Au conseil municipal depuis 14 ans, dont les six dernières à la mairie, Gilles Marchand estime que l’équipe actuelle travaille bien, que le beat est bon. «On aimerait ça que ça continue!»

En un an et demi, la population de la Municipalité est passée d’environ 960 à 1 005 habitants, une «vague» qu’il faut continuer d’entretenir et de faire grossir, dit M. Marchand.

Ces résidants saisonniers ayant transformé leur chalet en résidence et le projet de développement résidentiel y sont sûrement pour quelque chose, croit-il, la Municipalité ayant donné près d’une quinzaine de ses 21 terrains rue des Riverains pour stimuler la construction résidentielle.

Et bientôt, le maire s’attend à ce que la Commission de protection du territoire agricole du Québec (CPTAQ) donne son feu vert à la construction résidentielle dans les douze îlots déstructurés du territoire de Saint-Louis-de-Blandford. «Il y aurait de la place pour une quarantaine de résidences.»

En août, annonce-t-il, les citoyens seront appelés à une rencontre d’information sur ce projet de construction d’un bâtiment multifonctionnel, pour abriter la patinoire et des organismes de la communauté de Saint-Louis. «Les loisirs, le culturel et le social, ça permet d’attirer des familles.»

Le but ultime de cette nouvelle construction (en deux ou trois phases) vise à libérer l’ancienne école où cohabitent, tant bien que mal, la caserne de pompiers, le bureau municipal, des organismes, explique encore M. Marchand.

Enfin, le conseil doit aussi favoriser le développement commercial, profiter du fait que Saint-Louis possède sa vitrine sur l’autoroute 20. «Nous sommes la porte d’entrée de la MRC d’Arthabaska sur l’autoroute. Notre situation géographique est stratégique, il faut en profiter.»

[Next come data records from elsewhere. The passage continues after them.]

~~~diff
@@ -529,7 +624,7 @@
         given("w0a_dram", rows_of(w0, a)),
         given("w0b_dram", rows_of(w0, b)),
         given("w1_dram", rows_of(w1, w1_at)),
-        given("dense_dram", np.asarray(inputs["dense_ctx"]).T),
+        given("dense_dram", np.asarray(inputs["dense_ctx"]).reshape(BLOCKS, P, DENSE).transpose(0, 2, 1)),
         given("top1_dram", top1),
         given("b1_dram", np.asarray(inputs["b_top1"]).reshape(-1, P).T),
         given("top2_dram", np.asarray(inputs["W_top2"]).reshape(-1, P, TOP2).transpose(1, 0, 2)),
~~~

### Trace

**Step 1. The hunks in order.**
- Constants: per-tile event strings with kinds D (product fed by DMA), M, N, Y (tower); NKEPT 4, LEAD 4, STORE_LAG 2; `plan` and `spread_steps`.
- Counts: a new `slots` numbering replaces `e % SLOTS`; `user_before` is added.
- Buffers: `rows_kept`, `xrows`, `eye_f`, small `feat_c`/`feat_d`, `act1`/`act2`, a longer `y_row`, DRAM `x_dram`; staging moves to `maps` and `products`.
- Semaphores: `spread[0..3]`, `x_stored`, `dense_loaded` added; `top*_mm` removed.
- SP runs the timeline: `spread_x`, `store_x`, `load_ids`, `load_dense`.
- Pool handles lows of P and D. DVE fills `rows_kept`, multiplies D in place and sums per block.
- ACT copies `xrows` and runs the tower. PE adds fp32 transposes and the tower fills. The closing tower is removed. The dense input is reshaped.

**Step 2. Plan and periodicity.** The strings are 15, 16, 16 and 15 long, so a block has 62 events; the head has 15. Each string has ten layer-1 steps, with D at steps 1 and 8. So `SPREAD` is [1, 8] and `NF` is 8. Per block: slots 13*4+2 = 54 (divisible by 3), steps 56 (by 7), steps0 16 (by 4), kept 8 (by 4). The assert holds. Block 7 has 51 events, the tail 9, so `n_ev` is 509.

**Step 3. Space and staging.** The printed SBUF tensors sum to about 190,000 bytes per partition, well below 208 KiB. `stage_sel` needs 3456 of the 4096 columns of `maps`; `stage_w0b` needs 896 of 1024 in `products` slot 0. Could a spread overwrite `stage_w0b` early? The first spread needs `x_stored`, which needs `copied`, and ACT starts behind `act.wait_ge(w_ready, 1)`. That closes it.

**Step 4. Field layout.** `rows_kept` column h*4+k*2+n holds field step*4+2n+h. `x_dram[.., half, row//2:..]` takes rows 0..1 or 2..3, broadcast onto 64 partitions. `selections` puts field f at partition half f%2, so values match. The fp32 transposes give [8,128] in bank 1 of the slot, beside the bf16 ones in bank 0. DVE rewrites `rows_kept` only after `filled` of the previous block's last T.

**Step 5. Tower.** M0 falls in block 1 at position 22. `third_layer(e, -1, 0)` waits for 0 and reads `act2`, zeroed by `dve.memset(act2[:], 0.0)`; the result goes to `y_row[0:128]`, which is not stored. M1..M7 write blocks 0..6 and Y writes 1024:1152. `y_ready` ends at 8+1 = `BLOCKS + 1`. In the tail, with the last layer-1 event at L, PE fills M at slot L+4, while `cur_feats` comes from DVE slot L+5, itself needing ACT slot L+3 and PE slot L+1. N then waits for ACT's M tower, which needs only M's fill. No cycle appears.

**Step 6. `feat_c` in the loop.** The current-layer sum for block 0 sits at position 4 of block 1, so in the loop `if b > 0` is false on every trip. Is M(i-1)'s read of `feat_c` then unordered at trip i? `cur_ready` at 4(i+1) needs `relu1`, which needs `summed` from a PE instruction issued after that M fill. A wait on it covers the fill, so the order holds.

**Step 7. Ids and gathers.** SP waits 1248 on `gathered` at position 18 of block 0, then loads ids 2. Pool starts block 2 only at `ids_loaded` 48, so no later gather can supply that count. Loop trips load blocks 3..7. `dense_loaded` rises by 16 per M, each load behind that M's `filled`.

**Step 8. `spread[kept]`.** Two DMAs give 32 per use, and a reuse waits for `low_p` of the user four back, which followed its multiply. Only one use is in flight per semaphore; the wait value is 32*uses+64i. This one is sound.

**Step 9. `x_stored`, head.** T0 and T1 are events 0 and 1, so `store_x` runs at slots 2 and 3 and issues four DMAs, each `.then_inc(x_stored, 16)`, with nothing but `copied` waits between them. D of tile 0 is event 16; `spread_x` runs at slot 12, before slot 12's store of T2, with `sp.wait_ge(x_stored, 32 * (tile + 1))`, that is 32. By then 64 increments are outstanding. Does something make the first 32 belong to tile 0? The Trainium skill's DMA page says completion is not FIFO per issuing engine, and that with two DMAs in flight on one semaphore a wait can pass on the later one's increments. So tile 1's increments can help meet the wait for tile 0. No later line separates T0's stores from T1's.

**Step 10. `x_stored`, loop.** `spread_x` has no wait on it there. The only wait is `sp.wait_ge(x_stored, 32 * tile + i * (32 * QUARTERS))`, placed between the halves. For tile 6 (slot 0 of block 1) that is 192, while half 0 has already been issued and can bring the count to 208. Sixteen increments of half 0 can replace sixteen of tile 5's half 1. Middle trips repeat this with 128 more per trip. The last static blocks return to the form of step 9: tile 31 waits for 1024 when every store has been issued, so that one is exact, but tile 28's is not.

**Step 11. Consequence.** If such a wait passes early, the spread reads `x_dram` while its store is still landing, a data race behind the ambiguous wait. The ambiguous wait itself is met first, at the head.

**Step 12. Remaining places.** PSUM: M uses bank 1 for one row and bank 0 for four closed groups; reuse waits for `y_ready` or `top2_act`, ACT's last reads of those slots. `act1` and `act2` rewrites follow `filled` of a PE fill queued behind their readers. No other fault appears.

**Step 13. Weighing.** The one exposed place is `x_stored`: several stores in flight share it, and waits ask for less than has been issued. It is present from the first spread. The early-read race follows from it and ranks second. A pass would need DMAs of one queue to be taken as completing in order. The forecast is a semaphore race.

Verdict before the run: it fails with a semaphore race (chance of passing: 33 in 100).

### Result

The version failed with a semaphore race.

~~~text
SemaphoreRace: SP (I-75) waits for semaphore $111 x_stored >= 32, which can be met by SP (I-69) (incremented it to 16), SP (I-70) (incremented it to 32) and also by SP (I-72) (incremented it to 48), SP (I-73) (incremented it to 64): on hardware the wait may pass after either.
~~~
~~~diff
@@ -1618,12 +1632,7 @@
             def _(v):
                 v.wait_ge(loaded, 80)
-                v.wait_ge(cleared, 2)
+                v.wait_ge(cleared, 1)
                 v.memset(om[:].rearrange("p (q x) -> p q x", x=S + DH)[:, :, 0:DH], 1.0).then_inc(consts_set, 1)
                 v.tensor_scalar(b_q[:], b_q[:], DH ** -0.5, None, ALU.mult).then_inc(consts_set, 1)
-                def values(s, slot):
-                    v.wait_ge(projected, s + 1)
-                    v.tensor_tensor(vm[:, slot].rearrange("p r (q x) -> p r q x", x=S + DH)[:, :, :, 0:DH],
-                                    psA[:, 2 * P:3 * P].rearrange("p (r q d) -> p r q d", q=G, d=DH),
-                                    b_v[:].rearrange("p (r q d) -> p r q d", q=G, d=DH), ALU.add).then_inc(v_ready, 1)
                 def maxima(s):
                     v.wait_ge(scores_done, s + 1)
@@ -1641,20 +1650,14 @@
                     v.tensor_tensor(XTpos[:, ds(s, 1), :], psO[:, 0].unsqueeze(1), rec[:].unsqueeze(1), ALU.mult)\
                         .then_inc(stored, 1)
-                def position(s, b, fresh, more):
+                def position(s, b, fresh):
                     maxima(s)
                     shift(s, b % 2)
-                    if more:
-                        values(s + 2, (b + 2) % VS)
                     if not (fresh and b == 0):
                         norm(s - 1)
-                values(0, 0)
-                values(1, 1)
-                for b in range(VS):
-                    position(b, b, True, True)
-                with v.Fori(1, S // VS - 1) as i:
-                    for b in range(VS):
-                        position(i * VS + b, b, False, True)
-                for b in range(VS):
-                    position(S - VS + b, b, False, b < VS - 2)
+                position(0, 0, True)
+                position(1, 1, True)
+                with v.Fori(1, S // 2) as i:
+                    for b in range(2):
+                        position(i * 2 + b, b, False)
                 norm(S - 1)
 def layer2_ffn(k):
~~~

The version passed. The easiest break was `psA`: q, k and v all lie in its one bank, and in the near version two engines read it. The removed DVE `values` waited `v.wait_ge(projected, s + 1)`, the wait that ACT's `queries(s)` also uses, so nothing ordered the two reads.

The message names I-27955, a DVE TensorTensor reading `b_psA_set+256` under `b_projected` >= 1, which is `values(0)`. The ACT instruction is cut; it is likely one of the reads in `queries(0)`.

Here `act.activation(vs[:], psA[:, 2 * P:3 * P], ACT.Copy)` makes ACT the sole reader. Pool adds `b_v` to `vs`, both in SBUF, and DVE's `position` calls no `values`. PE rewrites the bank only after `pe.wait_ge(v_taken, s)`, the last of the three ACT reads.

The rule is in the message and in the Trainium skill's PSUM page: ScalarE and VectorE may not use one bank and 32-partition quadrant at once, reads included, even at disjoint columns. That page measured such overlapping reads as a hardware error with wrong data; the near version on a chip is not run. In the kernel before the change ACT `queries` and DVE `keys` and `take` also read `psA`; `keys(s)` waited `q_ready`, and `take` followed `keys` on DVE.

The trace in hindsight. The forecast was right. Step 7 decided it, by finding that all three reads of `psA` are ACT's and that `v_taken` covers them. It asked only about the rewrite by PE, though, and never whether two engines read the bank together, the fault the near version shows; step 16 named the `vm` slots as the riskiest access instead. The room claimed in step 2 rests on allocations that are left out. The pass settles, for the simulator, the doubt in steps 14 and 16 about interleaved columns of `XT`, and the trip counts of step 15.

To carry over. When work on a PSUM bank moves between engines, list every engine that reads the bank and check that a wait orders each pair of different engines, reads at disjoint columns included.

Gilles Marchand pointe aussi cette usine désaffectée depuis l’hiver à la suite de la faillite de Planchers Saint-Louis, «un beau grand bâtiment qui pourrait accueillir une autre entreprise». Il se réjouit que dans la zone industrielle de Saint-Louis, trois autres usines tournent rondement.

La dernière fois, l’an dernier, que les citoyens ont été appelés aux urnes à Saint-Louis, ils ont eu le choix entre six candidats pour terminer le mandat d’un conseiller démissionnaire. Y’aura-t-il une telle cohue en vue du scrutin du 1er novembre? «Tout paraît tranquille, en tout cas pour l’instant. Mais il faut se méfier des eaux qui dorment», répond le maire Marchand.